¡Viva el Estado!

El Consejo General del Poder Judicial, por poner un ejemplo, es una institución del Estado. Pero si se va la luz, el Consejo no puede funcionar, por lo que en buena lógica la red eléctrica debería ser otra institución del Estado. Es cierto que los jueces, como los particulares, pueden adquirir en la ferretería de la esquina, por equis euros, un generador doméstico. Pero las emanaciones de estos aparatos corrompen el ambiente y producen malos olores, que es lo que le falta a ese Consejo, como si no apestara ya sin ayuda de nadie. ¿Por qué entonces el Estado vendió la red eléctrica al mejor postor, que a su vez se la ha vendido a otros postores, de forma que ya no sabemos ni de quién es a ciencia cierta? Misterio.

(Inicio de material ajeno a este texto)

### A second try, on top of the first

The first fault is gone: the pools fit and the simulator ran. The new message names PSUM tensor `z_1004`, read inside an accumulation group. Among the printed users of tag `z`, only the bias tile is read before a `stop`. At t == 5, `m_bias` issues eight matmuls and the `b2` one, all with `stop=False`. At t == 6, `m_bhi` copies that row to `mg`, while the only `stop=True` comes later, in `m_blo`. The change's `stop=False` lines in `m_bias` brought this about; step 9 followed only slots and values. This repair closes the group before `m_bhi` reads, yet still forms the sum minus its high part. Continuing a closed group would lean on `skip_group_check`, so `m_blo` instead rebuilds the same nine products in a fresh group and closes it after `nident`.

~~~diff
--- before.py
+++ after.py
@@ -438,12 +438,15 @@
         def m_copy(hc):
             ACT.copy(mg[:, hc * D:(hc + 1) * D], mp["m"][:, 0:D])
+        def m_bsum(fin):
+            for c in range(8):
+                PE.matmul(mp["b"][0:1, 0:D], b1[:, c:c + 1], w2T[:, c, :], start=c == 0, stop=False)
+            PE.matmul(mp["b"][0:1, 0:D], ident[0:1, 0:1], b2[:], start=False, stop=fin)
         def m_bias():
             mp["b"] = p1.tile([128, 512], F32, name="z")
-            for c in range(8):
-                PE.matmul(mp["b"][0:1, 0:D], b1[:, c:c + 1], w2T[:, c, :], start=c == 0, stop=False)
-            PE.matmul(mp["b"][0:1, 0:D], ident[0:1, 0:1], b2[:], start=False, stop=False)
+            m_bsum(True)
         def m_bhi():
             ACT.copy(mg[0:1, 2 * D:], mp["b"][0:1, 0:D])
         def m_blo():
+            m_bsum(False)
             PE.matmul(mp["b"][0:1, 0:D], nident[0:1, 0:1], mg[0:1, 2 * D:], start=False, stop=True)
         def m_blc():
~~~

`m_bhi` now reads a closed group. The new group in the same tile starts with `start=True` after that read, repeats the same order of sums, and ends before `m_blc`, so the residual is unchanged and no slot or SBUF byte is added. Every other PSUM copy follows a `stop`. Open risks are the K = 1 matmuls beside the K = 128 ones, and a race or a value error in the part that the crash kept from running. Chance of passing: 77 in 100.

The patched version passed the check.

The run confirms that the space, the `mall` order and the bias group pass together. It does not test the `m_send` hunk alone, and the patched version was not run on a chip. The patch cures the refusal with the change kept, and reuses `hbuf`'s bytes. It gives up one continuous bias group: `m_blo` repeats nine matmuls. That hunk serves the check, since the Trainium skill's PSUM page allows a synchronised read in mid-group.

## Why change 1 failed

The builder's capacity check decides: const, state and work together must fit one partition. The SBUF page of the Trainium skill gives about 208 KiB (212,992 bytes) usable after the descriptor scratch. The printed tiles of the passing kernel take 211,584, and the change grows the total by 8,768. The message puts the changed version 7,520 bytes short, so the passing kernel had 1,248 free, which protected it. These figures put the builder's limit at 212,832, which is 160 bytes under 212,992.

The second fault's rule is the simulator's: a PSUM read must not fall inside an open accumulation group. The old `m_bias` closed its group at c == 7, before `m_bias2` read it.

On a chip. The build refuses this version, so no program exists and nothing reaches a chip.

Si la banca se va al carajo, nos vamos todos, incluido el Consejo de Ministros, a freír espárragos. A día de hoy, resulta imposible la pervivencia de un Estado sin banca (más aún que sin Ejército). Quiere decirse que ese negocio, o una parte sustancial del mismo, debería pertenecer al Estado. Hay más ejemplos, pero con estos dos basta. Cuando uno veía, durante el temporal sufrido recientemente en Cataluña, las torres de conducción de la energía eléctrica dobladas sobre sí mismas, como si estuvieran hechas de palillos de dientes, uno pensaba que era el Estado el que se encontraba por los suelos. De hecho, la gente sabe que lo que falló en esa situación no fue una empresa privada, sino el Estado, la suma de cuyas instituciones deben facilitar y permitir la vida en común. Del mismo modo que no se pueden subcontratar ni la policía ni los jueces ni el Senado o el Congreso, tampoco las infraestructuras fundamentales deberían estar en manos privadas. ¿Qué soberanía tiene un Estado al que pueden dejar a oscuras y sin calefacción desde fuera de sus fronteras? Ninguna. En fin, que a ver si hacemos algo.